BEGIN GIVEN DATA

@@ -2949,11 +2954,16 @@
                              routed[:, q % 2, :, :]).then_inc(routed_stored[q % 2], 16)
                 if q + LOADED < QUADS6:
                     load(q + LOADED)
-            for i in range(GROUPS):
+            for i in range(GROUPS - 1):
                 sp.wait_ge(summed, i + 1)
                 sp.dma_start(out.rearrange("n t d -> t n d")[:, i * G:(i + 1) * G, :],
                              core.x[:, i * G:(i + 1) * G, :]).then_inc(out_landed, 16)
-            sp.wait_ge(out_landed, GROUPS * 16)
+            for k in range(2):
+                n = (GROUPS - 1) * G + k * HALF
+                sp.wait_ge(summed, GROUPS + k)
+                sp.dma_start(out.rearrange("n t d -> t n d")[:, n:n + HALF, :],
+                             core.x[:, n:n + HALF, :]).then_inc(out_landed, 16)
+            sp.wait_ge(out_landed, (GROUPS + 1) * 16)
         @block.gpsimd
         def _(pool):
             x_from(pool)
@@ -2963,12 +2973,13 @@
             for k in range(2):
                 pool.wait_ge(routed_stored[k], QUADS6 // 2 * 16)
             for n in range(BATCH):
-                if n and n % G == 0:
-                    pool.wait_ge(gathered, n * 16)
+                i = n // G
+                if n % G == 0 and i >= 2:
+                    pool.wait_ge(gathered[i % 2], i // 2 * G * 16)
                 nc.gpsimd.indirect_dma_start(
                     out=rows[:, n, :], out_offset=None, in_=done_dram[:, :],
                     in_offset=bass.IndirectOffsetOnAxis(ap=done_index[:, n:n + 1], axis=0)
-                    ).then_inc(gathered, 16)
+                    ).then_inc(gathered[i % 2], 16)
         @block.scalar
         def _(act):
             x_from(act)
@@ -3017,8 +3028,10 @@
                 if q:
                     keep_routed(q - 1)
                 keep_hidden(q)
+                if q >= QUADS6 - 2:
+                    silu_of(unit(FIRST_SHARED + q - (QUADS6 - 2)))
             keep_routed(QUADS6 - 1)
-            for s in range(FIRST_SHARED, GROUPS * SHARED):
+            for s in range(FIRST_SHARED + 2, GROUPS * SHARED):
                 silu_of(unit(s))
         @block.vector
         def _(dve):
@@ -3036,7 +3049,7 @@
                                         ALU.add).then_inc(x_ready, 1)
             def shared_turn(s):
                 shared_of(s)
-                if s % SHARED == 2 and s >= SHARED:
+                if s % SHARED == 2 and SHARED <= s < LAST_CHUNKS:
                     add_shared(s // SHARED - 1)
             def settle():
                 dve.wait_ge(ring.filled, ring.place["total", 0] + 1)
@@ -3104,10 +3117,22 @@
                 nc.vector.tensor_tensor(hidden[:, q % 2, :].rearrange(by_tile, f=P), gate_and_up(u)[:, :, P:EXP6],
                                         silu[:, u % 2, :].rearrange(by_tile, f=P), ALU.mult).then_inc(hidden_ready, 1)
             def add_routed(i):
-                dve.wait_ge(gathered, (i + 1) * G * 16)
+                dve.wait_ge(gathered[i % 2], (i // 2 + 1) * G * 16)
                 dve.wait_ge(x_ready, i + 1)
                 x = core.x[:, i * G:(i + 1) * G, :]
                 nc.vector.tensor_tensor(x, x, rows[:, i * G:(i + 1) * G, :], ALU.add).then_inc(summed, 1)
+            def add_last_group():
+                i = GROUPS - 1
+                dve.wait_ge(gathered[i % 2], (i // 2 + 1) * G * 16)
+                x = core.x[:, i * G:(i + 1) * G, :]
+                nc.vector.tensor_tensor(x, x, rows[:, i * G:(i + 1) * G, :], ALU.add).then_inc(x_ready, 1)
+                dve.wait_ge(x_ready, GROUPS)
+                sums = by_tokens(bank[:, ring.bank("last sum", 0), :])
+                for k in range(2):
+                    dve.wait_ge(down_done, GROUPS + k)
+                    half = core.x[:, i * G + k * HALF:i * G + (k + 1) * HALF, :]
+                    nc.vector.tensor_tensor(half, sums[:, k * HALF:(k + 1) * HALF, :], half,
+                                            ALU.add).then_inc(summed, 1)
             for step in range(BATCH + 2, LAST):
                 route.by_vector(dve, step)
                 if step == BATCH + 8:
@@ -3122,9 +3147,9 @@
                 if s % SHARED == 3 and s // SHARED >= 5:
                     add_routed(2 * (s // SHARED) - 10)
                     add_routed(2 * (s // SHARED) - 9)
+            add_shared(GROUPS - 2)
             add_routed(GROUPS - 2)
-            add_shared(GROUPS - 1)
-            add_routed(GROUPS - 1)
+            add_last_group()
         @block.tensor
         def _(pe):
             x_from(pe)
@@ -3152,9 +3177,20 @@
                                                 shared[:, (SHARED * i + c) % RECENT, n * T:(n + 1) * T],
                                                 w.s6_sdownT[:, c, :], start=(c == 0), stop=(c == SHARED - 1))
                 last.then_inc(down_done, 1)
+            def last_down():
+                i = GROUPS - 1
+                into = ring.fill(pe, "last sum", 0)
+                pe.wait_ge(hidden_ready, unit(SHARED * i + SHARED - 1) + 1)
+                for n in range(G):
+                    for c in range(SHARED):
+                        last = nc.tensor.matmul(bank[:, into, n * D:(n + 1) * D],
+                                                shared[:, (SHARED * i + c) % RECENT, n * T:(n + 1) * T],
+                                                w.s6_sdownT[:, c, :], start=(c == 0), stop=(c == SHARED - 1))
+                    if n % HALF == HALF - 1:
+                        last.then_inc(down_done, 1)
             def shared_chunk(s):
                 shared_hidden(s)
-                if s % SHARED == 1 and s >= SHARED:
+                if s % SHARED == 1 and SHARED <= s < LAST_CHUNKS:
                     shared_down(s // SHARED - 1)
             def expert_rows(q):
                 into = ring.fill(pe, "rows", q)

END GIVEN DATA

EXERCISE BRIEF: Every entry should be reproduced exactly, with no part omitted.

ANSWER SPACE:
@@ -2949,11 +2954,16 @@
                              routed[:, q % 2, :, :]).then_inc(routed_stored[q % 2], 16)
                 if q + LOADED < QUADS6:
                     load(q + LOADED)
-            for i in range(GROUPS):
+            for i in range(GROUPS - 1):
                 sp.wait_ge(summed, i + 1)
                 sp.dma_start(out.rearrange("n t d -> t n d")[:, i * G:(i + 1) * G, :],
                              core.x[:, i * G:(i + 1) * G, :]).then_inc(out_landed, 16)
-            sp.wait_ge(out_landed, GROUPS * 16)
+            for k in range(2):
+                n = (GROUPS - 1) * G + k * HALF
+                sp.wait_ge(summed, GROUPS + k)
+                sp.dma_start(out.rearrange("n t d -> t n d")[:, n:n + HALF, :],
+                             core.x[:, n:n + HALF, :]).then_inc(out_landed, 16)
+            sp.wait_ge(out_landed, (GROUPS + 1) * 16)
         @block.gpsimd
         def _(pool):
             x_from(pool)
@@ -2963,12 +2973,13 @@
             for k in range(2):
                 pool.wait_ge(routed_stored[k], QUADS6 // 2 * 16)
             for n in range(BATCH):
-                if n and n % G == 0:
-                    pool.wait_ge(gathered, n * 16)
+                i = n // G
+                if n % G == 0 and i >= 2:
+                    pool.wait_ge(gathered[i % 2], i // 2 * G * 16)
                 nc.gpsimd.indirect_dma_start(
                     out=rows[:, n, :], out_offset=None, in_=done_dram[:, :],
                     in_offset=bass.IndirectOffsetOnAxis(ap=done_index[:, n:n + 1], axis=0)
-                    ).then_inc(gathered, 16)
+                    ).then_inc(gathered[i % 2], 16)
         @block.scalar
         def _(act):
             x_from(act)
@@ -3017,8 +3028,10 @@
                 if q:
                     keep_routed(q - 1)
                 keep_hidden(q)
+                if q >= QUADS6 - 2:
+                    silu_of(unit(FIRST_SHARED + q - (QUADS6 - 2)))
             keep_routed(QUADS6 - 1)
-            for s in range(FIRST_SHARED, GROUPS * SHARED):
+            for s in range(FIRST_SHARED + 2, GROUPS * SHARED):
                 silu_of(unit(s))
         @block.vector
         def _(dve):
@@ -3036,7 +3049,7 @@
                                         ALU.add).then_inc(x_ready, 1)
             def shared_turn(s):
                 shared_of(s)
-                if s % SHARED == 2 and s >= SHARED:
+                if s % SHARED == 2 and SHARED <= s < LAST_CHUNKS:
                     add_shared(s // SHARED - 1)
             def settle():
                 dve.wait_ge(ring.filled, ring.place["total", 0] + 1)
@@ -3104,10 +3117,22 @@
                 nc.vector.tensor_tensor(hidden[:, q % 2, :].rearrange(by_tile, f=P), gate_and_up(u)[:, :, P:EXP6],
                                         silu[:, u % 2, :].rearrange(by_tile, f=P), ALU.mult).then_inc(hidden_ready, 1)
             def add_routed(i):
-                dve.wait_ge(gathered, (i + 1) * G * 16)
+                dve.wait_ge(gathered[i % 2], (i // 2 + 1) * G * 16)
                 dve.wait_ge(x_ready, i + 1)
                 x = core.x[:, i * G:(i + 1) * G, :]
                 nc.vector.tensor_tensor(x, x, rows[:, i * G:(i + 1) * G, :], ALU.add).then_inc(summed, 1)
+            def add_last_group():
+                i = GROUPS - 1
+                dve.wait_ge(gathered[i % 2], (i // 2 + 1) * G * 16)
+                x = core.x[:, i * G:(i + 1) * G, :]
+                nc.vector.tensor_tensor(x, x, rows[:, i * G:(i + 1) * G, :], ALU.add).then_inc(x_ready, 1)
+                dve.wait_ge(x_ready, GROUPS)
+                sums = by_tokens(bank[:, ring.bank("last sum", 0), :])
+                for k in range(2):
+                    dve.wait_ge(down_done, GROUPS + k)
+                    half = core.x[:, i * G + k * HALF:i * G + (k + 1) * HALF, :]
+                    nc.vector.tensor_tensor(half, sums[:, k * HALF:(k + 1) * HALF, :], half,
+                                            ALU.add).then_inc(summed, 1)
             for step in range(BATCH + 2, LAST):
                 route.by_vector(dve, step)
                 if step == BATCH + 8:
@@ -3122,9 +3147,9 @@
                 if s % SHARED == 3 and s // SHARED >= 5:
                     add_routed(2 * (s // SHARED) - 10)
                     add_routed(2 * (s // SHARED) - 9)
+            add_shared(GROUPS - 2)
             add_routed(GROUPS - 2)
-            add_shared(GROUPS - 1)
-            add_routed(GROUPS - 1)
+            add_last_group()
         @block.tensor
         def _(pe):
             x_from(pe)
@@ -3152,9 +3177,20 @@
                                                 shared[:, (SHARED * i + c) % RECENT, n * T:(n + 1) * T],
                                                 w.s6_sdownT[:, c, :], start=(c == 0), stop=(c == SHARED - 1))
                 last.then_inc(down_done, 1)
+            def last_down():
+                i = GROUPS - 1
+                into = ring.fill(pe, "last sum", 0)
+                pe.wait_ge(hidden_ready, unit(SHARED * i + SHARED - 1) + 1)
+                for n in range(G):
+                    for c in range(SHARED):
+                        last = nc.tensor.matmul(bank[:, into, n * D:(n + 1) * D],
+                                                shared[:, (SHARED * i + c) % RECENT, n * T:(n + 1) * T],
+                                                w.s6_sdownT[:, c, :], start=(c == 0), stop=(c == SHARED - 1))
+                    if n % HALF == HALF - 1:
+                        last.then_inc(down_done, 1)
             def shared_chunk(s):
                 shared_hidden(s)
-                if s % SHARED == 1 and s >= SHARED:
+                if s % SHARED == 1 and SHARED <= s < LAST_CHUNKS:
                     shared_down(s // SHARED - 1)
             def expert_rows(q):
                 into = ring.fill(pe, "rows", q)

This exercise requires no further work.